Anders als in den USA, wo Richter am Supreme Court Anleitungen für Anwaltsschriftsätze verfassen und mehr als 160.000 Anwälte bisher Seminare wie „The Winning Brief“ besucht haben (www.lawprose.org), ist in Deutschland eine entsprechende Fortbildungskultur unbekannt. Das ist eigentlich nicht zu verstehen. Jeder Zivilanwalt weiß, und ein ehemaliger vorsitzender Richter vom OLG München bestätigt ausdrücklich, dass die Entscheidung des Richters „vor allem durch Schriftsätze“ beeinflusst wird. Und: „Als Zivilrichter überlegt man immer auch, wer denn hier der Böse ist … Deshalb gehört zum guten Schriftsatz außer der scharfzüngigen Argumentation auch die Einwirkung auf den Bauch.“ Im Ergebnis gilt: „Kopf verliert gegen den Bauch“ (Seitz, NJW 2000,118).

Der Schriftsatz muss also einerseits gut verständlich und juristisch überzeugend formuliert sein, andererseits aber auch die außerrechtliche, „moralische“ Rechtfertigung für den Klageanspruch mitliefern. Nur dann wirkt der „Bauch“ bei der Entscheidung durch den „Kopf“ mit.

Grundlage ist ein Text, der in gut überschaubaren Sätzen klare Aussagen trifft. Die Länge der Sätze ist nicht das Problem (vgl. oben Satz 1: Dieser Einschub behindert das Verständnis ausnahmsweise nicht), sondern allein ihr Aufbau. Wesentlich ist eine Satzstruktur, die die Satzaussage früh und eindeutig erkennbar vermittelt. Die Abfolge von Aussagen innerhalb eines Satzes oder über die Sätze hinweg muss so gestaltet sein, dass Lesende sofort erkennen können, in welcher Weise die Gedanken aneinander anknüpfen.

Die Struktur des Schriftsatzes insgesamt sollte sich an der schulmäßigen Subsumtion orientieren, die gerade jungen Anwälten noch gut präsent sein dürfte. Sie hat nicht nur die größere Überzeugungskraft der juristischen Argumentation für sich. Ihr Aufbau entspricht genau den kognitionspsychologischen Anforderungen an Verstehen und Erinnern von Inhalten.
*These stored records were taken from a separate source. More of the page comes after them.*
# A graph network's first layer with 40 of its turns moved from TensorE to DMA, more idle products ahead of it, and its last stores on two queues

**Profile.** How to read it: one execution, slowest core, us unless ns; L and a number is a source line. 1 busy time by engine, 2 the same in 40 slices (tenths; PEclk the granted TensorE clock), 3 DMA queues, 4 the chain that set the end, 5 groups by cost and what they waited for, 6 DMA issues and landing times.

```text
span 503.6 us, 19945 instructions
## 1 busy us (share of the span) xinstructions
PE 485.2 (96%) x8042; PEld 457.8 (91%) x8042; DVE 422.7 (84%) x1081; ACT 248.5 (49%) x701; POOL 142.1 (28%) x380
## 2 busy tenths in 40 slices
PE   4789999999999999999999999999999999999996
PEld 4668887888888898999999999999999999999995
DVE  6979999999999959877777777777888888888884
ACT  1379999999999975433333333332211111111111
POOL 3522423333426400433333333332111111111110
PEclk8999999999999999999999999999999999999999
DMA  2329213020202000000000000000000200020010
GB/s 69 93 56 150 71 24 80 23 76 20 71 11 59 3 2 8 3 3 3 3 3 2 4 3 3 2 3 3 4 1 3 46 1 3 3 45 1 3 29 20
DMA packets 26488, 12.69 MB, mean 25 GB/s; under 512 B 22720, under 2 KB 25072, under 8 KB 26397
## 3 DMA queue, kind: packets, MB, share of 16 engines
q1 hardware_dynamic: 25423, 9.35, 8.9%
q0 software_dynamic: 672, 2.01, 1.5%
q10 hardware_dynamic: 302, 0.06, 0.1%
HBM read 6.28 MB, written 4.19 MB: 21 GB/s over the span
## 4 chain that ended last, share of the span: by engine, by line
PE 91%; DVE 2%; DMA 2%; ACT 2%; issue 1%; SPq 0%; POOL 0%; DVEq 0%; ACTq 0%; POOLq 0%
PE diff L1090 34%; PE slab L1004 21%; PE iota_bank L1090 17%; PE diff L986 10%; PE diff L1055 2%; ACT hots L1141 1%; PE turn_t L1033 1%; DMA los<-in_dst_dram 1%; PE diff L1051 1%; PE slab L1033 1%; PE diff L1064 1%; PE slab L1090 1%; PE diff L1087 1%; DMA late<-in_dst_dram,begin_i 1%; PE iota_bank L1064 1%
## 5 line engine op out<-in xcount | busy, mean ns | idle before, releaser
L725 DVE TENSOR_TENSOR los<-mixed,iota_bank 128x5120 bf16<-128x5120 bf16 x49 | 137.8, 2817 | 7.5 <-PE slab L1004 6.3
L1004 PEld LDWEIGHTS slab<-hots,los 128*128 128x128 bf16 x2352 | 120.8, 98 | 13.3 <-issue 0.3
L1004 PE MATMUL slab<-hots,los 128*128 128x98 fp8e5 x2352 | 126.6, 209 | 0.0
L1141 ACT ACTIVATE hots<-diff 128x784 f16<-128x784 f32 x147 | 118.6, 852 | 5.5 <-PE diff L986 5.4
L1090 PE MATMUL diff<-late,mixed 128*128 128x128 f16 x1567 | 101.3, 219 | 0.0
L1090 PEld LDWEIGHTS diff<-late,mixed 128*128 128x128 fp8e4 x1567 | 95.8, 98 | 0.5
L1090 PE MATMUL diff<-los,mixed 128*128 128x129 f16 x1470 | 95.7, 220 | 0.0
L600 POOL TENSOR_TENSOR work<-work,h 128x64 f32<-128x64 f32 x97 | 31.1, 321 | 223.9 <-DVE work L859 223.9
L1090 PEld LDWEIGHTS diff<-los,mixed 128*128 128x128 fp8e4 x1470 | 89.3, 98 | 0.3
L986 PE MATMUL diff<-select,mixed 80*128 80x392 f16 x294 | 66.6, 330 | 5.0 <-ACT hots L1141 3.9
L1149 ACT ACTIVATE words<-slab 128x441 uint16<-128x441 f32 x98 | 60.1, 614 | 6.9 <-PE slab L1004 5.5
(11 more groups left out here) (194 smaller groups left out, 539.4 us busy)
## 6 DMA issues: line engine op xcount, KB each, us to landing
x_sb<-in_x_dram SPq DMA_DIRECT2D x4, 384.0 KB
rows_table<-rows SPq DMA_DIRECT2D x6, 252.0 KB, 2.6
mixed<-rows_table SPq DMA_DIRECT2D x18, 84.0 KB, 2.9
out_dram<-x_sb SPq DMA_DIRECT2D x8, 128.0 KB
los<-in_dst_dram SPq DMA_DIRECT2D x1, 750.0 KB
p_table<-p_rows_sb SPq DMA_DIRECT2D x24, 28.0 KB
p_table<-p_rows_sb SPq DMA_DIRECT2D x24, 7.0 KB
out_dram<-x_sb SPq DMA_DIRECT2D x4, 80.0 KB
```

Die Abfolge von Obersatz, seiner Ausfüllung im Einzelnen und abschließender Feststellung fügt sich in das Wirkungsmuster der neuronalen Abläufe.

Zentral für den Erfolg des Schriftsatzes ist ein Aufbau, der gleich am Anfang einen großen Rahmen setzt, in den sich die detaillierenden Ausführungen Mosaikteil für Mosaikteil einfügen. Hier liegt die gleiche Gesetzmäßigkeit für die Gesamtheit zugrunde, wie sie soeben für die Abfolge der juristischen Teilprüfungen beschrieben wurde. Dieser große Rahmen zu Beginn setzt sich zusammen aus einem Konzentrat der Sachlage, der komprimierten Rechtsargumentation und schließlich der „Perspektive“. Sie ersetzt das Schimpfen im Schriftsatz, indem sie mit einer deutlich interessenorientierten, aber dennoch möglichst sachlichen Bewertung der jeweiligen Parteisituationen das Verständnis des Gerichts für das verfolgte Rechtsschutzziel weckt.
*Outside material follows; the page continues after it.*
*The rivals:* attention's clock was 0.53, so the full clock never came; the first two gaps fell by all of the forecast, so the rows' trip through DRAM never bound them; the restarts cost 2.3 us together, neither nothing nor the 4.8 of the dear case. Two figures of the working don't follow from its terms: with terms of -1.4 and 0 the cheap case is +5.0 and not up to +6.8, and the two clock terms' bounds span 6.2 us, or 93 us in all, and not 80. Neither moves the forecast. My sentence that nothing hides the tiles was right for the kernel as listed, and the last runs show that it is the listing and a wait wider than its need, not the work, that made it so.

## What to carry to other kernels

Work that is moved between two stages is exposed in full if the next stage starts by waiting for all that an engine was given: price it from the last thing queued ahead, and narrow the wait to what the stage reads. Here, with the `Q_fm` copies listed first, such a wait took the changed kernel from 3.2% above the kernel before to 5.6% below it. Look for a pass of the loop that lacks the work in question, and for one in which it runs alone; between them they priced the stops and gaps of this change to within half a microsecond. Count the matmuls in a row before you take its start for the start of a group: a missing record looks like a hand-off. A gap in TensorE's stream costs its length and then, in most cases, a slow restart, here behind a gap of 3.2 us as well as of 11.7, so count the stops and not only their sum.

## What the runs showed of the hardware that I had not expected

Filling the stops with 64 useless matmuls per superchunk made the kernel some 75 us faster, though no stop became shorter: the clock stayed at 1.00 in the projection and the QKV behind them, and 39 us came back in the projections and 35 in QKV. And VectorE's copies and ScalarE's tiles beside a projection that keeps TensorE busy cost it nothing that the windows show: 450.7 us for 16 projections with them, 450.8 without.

Letztlich sollte nicht vergessen werden, dass auch die formale Gestaltung (Schriftgröße, Zeilenabstand, Hervorhebungen etc.) wesentlichen Einfluss auf den Komfort der Rezeption des Textes hat. Und dieser Komfort ist der erste Schritt zum Erfolg.
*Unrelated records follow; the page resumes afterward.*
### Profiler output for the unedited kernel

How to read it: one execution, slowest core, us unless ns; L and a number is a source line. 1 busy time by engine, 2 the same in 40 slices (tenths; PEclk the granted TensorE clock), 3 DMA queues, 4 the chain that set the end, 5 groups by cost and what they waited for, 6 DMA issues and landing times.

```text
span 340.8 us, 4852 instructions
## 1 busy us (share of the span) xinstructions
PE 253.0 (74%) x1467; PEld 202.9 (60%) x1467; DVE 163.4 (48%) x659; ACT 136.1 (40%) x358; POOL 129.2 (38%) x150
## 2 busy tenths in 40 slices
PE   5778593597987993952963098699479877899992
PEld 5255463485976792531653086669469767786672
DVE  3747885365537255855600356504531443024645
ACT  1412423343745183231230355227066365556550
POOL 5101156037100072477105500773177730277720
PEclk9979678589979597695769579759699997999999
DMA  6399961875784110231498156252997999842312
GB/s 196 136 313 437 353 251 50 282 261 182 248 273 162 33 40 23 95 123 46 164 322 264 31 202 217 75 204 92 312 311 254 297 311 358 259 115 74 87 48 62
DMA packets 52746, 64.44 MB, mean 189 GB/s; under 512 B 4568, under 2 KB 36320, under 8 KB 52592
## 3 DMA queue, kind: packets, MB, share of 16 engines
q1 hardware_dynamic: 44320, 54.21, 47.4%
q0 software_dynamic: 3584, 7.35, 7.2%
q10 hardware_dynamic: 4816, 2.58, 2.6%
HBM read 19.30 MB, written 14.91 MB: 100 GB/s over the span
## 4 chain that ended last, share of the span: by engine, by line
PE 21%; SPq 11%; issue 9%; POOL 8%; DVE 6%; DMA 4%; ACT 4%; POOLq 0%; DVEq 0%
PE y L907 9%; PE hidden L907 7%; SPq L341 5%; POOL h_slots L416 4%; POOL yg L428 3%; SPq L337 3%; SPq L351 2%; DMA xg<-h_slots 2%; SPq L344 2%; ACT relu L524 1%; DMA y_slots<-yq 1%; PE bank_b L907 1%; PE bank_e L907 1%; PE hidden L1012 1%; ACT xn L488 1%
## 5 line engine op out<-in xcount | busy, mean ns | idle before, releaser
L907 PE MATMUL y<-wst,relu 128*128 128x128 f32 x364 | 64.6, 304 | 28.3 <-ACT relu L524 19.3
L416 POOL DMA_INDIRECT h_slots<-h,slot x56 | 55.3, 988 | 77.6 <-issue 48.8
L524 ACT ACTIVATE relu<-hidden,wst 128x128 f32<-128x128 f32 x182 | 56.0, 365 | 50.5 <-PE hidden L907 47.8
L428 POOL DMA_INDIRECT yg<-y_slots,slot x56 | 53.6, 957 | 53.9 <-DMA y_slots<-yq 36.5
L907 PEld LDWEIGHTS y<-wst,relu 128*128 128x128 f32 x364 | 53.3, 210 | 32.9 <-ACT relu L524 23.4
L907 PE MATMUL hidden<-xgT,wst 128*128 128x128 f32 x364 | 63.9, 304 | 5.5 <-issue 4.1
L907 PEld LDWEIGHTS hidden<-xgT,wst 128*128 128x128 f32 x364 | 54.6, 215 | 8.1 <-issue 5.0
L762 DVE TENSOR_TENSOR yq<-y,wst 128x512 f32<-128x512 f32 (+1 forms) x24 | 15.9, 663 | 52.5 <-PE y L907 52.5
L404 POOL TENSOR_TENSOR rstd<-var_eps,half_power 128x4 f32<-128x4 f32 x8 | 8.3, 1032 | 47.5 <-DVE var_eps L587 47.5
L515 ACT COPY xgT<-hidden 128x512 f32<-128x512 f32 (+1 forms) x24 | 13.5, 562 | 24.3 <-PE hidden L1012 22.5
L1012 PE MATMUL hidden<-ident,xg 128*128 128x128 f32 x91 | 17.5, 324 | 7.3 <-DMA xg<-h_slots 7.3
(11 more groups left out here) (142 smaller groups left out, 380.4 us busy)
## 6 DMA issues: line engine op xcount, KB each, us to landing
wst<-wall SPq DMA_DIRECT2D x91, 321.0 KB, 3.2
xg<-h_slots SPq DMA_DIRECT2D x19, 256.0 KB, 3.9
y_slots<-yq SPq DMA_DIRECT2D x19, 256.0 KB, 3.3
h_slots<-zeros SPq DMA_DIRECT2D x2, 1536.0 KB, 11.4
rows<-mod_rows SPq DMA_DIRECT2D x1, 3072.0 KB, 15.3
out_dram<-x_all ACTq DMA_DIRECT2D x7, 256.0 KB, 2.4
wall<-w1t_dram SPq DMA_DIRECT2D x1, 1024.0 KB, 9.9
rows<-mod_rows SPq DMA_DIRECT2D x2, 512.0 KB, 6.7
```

3 Tipps für effektivere Schriftsätze:

Tipp 1: Sichern Sie die Transparenz über den Gedankengang des Schriftsatzes für den Leser – zu Beginn und durchgängig im Text (Gliederung, Überschriften).

Tipp 2: Formulieren Sie nicht gekünstelt – gehobene Umgangssprache und gut verständliche Sätze wirken am besten.

Tipp 3: Erleichtern Sie dem Leser Lektüre und Verständnis – verwenden Sie ein übersichtliches Layout (Text, Hervorhebungen) und zusätzliche Hilfen (z.B. Grafiken).